6. The system as claimed in claim 4, wherein the scale factor unit is configured to increment the number of times the scale factor has been reused by one, when the block type of the second block is the same as the block type of the first block and the number of times the scale factor has been reused is less than the predetermined number.

7. The system as claimed in claim 4, wherein when the flag is enabled, the psycho-acoustic modeling unit does not calculate a psycho-acoustic analysis of a block, and a perceptual noise substitution decision is not made.

8. The system as claimed in claim 1, wherein when the bit rate checker verifies that the bit rate requirement is not satisfied, the scale factor unit modifies the scale factor, and the quantization and coding unit performs low level quantization and coding.

9. The system as claimed in claim 1, wherein when the system is performing granule level processing, the system performs block type manipulation to set a block type of a first granule to a block type of a second granule.

10. A method for encoding a frame of an audio signal, comprising:

identifying a block type of a first block of the frame;

identifying a block type of a second block consecutive to the first block; and

reusing a scale factor of the first block for the second block, when the block type of the first block and the block type of the second block match.

11. The method as claimed in claim 10, wherein the reusing reuses the scale factor a maximum of two times.

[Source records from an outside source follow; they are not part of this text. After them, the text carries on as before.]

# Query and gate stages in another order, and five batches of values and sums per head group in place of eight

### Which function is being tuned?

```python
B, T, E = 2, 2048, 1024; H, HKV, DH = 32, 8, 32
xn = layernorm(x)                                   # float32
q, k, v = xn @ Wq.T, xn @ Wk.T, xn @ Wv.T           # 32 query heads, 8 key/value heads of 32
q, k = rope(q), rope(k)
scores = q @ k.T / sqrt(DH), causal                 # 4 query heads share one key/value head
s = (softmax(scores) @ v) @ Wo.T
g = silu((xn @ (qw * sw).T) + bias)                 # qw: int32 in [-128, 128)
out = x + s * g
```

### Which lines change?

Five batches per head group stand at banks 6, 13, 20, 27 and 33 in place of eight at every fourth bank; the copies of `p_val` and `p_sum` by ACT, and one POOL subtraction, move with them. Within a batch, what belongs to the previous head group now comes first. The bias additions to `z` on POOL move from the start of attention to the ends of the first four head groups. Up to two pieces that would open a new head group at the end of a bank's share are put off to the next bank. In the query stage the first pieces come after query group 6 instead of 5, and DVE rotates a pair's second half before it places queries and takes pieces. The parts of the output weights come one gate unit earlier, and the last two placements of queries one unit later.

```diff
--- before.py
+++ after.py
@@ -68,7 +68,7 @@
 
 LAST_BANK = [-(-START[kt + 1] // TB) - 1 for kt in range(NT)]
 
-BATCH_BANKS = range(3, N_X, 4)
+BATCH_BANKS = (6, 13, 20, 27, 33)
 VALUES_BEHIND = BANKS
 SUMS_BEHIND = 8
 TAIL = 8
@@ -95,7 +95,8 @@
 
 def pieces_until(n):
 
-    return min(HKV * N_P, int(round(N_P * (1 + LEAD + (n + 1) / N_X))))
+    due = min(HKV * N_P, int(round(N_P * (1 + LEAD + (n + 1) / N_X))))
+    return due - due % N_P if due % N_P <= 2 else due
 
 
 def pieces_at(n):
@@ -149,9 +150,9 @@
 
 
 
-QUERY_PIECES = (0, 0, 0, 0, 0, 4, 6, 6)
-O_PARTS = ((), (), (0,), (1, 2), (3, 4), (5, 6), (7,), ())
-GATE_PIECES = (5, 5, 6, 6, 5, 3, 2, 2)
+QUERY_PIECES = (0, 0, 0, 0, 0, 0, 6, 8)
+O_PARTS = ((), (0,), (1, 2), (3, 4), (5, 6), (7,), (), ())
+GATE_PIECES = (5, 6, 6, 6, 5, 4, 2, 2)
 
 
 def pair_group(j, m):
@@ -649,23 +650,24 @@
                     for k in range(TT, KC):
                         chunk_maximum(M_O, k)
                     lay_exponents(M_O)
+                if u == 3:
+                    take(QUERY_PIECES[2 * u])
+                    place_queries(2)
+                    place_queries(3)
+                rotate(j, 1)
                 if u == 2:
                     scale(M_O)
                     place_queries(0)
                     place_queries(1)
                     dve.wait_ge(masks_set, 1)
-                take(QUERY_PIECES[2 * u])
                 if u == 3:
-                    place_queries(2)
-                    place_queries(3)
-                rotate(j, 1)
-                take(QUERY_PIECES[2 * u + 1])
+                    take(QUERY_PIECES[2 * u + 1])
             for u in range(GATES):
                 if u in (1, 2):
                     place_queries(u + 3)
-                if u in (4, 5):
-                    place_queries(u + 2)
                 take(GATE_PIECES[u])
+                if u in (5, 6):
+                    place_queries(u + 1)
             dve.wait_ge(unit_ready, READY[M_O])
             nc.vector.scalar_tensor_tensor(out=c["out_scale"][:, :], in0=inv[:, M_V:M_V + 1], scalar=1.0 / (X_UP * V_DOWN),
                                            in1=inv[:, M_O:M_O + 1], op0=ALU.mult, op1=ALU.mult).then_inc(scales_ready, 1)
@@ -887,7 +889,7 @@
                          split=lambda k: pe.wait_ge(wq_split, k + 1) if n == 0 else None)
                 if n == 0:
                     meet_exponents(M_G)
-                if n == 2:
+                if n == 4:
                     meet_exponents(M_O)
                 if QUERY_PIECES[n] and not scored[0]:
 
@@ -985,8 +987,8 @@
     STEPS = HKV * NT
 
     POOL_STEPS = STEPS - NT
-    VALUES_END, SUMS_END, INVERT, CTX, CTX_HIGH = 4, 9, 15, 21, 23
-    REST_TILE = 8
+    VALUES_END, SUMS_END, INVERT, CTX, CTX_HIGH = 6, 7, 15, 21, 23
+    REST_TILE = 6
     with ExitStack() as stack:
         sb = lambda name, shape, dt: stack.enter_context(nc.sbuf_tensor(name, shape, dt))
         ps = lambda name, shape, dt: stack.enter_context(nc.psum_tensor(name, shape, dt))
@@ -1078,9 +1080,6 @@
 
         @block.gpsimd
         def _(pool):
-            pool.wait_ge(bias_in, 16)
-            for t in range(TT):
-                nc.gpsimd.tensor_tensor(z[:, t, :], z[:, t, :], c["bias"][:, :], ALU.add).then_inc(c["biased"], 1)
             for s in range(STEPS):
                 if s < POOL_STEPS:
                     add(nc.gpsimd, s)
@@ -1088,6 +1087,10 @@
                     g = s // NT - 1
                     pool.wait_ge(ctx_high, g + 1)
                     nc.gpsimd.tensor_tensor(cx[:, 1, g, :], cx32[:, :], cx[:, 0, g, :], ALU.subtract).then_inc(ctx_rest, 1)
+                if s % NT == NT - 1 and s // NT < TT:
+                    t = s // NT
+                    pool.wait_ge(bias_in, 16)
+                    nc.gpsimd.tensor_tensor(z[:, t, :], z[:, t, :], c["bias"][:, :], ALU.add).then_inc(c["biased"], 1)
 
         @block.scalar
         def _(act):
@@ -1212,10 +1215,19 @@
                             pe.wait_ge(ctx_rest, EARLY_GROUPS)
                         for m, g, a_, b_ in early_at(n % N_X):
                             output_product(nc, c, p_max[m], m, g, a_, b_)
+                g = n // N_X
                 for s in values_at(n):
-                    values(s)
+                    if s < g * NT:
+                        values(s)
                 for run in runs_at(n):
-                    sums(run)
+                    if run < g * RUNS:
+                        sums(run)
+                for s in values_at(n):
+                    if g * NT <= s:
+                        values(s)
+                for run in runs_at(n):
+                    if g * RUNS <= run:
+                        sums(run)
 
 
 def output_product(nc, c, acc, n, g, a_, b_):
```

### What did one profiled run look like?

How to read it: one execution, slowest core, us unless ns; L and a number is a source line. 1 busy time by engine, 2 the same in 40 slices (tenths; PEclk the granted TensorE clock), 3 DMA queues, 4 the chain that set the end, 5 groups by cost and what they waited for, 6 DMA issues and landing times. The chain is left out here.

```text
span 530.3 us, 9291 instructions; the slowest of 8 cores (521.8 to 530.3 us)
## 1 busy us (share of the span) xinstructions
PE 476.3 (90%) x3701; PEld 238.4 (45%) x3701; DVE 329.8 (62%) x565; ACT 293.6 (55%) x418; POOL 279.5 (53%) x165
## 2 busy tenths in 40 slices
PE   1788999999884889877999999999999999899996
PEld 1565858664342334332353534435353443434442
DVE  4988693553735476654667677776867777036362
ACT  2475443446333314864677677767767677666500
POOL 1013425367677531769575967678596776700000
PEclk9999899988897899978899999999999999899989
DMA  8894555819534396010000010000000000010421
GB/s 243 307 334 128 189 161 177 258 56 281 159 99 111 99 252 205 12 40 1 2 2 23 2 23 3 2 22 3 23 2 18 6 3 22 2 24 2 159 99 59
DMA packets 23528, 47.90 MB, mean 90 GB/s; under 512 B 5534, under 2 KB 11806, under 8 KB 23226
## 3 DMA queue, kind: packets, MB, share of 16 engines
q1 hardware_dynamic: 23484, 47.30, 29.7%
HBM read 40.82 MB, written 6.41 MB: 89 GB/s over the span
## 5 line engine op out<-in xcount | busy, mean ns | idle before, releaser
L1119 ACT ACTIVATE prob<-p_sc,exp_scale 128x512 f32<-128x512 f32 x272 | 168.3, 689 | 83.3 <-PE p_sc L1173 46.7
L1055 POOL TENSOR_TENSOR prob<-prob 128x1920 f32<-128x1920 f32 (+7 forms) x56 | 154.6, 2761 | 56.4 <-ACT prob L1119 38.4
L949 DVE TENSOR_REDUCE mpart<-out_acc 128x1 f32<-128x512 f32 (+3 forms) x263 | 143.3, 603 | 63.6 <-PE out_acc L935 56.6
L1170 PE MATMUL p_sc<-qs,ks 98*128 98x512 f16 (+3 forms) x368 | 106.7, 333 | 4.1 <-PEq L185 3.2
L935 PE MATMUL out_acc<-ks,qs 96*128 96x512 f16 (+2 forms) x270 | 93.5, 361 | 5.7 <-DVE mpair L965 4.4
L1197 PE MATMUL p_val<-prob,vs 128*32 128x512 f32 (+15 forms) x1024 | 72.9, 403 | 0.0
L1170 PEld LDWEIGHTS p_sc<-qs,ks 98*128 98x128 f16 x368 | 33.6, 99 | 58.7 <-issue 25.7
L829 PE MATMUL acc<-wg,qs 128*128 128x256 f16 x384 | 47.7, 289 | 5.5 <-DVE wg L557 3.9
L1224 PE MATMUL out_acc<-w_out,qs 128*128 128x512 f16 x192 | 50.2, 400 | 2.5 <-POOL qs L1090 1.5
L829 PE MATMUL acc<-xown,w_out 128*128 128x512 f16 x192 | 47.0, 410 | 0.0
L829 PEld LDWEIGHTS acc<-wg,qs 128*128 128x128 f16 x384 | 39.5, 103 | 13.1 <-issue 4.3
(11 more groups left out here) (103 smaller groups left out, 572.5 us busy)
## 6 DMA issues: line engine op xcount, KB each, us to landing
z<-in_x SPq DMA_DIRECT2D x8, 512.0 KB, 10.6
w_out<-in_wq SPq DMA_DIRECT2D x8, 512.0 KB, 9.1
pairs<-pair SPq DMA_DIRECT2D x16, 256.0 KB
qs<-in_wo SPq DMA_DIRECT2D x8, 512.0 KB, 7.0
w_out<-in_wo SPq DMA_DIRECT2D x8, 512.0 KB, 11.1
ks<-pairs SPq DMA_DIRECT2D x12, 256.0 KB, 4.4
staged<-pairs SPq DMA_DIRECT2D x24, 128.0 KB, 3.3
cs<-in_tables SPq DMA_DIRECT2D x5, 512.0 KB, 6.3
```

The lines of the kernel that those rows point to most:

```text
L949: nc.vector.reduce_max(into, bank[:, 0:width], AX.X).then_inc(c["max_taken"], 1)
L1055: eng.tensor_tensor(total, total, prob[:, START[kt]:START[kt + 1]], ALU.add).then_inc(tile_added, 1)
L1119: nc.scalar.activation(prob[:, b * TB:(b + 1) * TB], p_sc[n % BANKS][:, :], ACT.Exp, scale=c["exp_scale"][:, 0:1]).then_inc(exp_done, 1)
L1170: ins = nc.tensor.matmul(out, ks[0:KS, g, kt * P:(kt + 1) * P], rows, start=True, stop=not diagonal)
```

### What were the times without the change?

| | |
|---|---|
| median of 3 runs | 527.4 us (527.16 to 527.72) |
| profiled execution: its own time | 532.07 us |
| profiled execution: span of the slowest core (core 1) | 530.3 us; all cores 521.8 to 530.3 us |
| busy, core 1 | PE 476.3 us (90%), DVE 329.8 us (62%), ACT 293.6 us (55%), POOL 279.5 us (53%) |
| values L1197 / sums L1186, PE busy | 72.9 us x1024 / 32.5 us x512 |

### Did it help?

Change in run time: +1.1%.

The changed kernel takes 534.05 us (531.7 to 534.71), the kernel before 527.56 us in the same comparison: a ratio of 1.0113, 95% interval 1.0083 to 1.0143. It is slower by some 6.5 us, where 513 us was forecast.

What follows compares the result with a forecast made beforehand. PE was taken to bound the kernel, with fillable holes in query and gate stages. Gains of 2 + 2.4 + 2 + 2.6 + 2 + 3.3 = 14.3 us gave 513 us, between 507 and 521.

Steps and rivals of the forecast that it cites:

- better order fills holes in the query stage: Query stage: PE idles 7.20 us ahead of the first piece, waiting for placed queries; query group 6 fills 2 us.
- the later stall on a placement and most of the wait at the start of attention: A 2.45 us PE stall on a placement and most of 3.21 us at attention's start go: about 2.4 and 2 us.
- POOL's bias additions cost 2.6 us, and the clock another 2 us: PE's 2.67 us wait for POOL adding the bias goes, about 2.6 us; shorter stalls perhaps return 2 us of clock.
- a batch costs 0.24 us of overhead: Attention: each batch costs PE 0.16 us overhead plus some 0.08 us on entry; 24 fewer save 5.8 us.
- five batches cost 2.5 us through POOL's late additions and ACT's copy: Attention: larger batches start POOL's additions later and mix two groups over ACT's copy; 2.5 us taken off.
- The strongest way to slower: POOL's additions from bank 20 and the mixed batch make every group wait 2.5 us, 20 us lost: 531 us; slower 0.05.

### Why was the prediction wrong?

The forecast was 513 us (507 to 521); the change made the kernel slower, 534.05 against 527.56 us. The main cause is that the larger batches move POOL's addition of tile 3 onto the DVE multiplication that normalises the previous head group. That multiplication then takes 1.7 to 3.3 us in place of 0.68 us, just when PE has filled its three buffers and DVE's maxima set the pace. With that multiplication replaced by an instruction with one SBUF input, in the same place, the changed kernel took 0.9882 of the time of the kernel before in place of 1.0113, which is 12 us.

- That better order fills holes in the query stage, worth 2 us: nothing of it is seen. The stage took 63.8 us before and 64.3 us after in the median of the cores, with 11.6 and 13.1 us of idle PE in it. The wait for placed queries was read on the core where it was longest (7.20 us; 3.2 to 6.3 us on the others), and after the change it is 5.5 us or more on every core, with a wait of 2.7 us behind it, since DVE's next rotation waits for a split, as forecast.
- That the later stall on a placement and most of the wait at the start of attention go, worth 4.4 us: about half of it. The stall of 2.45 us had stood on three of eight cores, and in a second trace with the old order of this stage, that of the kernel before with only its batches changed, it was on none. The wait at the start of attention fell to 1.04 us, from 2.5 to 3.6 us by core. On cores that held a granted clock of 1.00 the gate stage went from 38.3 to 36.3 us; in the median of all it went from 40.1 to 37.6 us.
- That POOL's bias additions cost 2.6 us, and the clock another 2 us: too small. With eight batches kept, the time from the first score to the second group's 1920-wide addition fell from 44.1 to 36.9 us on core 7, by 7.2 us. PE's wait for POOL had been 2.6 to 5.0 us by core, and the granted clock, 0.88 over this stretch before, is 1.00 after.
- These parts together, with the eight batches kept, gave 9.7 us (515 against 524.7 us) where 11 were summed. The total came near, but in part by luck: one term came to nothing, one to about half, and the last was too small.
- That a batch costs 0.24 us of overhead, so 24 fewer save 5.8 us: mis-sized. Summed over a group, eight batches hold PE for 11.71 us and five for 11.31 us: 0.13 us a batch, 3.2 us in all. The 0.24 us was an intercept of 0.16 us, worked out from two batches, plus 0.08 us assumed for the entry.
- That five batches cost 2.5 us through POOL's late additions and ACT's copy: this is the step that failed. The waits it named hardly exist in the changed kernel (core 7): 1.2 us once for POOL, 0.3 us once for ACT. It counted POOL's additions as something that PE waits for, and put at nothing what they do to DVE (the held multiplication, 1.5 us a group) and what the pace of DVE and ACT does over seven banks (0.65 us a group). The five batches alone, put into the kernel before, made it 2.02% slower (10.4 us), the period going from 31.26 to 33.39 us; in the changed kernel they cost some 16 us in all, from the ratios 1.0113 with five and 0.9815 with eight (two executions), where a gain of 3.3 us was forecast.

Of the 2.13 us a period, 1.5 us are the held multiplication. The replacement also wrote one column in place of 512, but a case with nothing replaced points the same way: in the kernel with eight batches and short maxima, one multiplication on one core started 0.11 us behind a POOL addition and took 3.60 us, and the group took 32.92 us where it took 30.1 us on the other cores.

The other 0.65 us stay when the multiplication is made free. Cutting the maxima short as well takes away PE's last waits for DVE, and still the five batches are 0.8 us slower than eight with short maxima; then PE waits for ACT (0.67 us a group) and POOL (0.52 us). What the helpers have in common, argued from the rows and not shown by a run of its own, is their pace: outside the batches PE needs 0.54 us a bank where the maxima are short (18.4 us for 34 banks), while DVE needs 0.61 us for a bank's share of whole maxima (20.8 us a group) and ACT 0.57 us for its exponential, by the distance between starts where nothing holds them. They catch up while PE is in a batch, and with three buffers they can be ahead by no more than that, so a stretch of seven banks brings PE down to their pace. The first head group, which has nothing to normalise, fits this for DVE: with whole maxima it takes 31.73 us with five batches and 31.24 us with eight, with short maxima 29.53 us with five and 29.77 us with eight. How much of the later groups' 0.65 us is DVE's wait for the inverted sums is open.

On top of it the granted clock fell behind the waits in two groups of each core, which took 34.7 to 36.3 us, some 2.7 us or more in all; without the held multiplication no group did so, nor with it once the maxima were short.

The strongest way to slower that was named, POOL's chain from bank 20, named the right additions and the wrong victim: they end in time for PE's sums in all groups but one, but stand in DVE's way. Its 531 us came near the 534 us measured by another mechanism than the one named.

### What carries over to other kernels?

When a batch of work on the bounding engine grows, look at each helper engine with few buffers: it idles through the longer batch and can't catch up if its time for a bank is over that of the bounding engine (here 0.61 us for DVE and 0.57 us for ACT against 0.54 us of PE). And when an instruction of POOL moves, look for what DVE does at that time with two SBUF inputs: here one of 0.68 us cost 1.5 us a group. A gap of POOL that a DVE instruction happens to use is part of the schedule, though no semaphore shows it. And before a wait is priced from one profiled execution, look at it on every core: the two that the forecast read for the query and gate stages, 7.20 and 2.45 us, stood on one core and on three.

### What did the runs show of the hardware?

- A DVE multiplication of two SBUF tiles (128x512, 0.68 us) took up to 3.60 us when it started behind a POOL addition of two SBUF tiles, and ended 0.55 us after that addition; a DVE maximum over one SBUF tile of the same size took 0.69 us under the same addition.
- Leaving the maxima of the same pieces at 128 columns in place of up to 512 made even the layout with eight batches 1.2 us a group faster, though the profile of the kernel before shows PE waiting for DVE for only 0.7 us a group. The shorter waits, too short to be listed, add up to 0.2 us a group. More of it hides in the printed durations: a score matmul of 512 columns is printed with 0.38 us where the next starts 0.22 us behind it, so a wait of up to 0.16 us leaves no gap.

12. The method as claimed in claim 10, further comprising:

enabling a flag, when the block type of the second block is the same as the block type of the first block and a number of times the scale factor has been reused is less than a predetermined number.

13. The method as claimed in claim 12, wherein the predetermined number is 2.

14. The method as claimed in claim 12, further comprising:

incrementing the number of times the scale factor has been reused by one, when the block type of the second block is the same as the block type of the first block and the number of times the scale factor has been reused is less than the predetermined number.

15. The method as claimed in claim 12, wherein when the flag is enabled, a calculation of a psycho-acoustic analysis of a block is not performed, and a perceptual noise substitution decision is not made.

16. The method as claimed in claim 10, further comprising:

modifying the scale factor and performing low level quantization and coding, when a bit rate requirement is not met.

17. The method as claimed in claim 10, further comprising:

performing block type manipulation to set a block type of a first granule to a block type of a second granule, in a case of granule level processing.